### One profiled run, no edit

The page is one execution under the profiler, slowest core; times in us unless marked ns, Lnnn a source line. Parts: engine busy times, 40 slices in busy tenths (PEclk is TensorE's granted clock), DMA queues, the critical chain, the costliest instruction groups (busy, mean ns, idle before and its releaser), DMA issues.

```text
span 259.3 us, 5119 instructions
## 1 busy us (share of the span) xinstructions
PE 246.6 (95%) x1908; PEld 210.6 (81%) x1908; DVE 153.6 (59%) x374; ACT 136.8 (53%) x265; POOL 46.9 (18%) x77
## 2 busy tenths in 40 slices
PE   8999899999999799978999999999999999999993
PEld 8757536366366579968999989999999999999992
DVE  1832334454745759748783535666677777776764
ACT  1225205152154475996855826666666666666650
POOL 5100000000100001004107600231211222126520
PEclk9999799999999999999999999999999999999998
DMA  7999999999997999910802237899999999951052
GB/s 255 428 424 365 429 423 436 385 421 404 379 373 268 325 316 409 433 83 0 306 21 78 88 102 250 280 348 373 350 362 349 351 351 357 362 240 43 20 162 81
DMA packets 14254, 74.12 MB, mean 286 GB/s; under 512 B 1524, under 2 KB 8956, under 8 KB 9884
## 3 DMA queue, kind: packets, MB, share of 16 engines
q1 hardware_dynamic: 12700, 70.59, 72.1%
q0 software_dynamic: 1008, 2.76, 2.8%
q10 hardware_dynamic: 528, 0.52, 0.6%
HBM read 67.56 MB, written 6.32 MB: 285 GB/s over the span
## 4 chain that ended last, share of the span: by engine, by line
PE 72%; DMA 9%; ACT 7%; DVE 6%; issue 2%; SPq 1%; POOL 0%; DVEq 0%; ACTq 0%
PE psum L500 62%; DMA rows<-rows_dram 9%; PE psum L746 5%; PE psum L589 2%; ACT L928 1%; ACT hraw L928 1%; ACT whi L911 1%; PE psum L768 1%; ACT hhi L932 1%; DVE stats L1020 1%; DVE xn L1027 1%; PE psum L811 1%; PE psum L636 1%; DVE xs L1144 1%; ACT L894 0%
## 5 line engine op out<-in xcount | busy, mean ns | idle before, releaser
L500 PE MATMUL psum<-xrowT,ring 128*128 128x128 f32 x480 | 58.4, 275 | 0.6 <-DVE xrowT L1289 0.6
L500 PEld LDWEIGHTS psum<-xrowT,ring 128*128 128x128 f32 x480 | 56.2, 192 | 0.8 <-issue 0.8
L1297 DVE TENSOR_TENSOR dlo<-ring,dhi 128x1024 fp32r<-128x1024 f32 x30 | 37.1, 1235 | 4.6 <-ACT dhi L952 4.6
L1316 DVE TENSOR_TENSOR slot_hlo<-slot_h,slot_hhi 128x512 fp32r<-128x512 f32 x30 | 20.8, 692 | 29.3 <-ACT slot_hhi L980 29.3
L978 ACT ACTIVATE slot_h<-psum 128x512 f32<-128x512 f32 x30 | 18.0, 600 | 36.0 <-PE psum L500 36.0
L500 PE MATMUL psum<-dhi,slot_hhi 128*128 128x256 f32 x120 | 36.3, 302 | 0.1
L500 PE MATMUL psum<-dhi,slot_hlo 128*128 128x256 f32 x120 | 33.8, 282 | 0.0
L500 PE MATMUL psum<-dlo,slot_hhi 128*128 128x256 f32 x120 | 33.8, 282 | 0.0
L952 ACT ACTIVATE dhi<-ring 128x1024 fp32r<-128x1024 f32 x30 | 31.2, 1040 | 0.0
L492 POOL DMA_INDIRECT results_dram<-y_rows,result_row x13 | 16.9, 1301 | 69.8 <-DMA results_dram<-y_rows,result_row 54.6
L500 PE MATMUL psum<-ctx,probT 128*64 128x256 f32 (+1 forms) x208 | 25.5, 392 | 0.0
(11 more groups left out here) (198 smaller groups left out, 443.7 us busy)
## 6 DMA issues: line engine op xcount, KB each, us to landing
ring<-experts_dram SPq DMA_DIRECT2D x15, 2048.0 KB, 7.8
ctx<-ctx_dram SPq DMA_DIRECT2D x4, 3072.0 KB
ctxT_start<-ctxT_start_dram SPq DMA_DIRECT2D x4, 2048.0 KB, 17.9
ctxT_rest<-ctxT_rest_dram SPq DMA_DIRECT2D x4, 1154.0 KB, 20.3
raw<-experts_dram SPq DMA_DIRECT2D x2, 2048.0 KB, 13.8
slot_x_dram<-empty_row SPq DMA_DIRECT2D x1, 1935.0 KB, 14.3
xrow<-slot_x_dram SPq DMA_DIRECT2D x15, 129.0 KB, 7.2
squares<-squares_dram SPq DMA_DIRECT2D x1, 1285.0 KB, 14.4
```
——————
__Task description__: Show the lines above with "chain".

__Exercise response__:
The page is one execution under the profiler, slowest core; times in us unless marked ns, Lnnn a source line. Parts: engine busy times, 40 slices in busy tenths (PEclk is TensorE's granted clock), DMA queues, the critical chain, the costliest instruction groups (busy, mean ns, idle before and its releaser), DMA issues.
## 4 chain that ended last, share of the span: by engine, by line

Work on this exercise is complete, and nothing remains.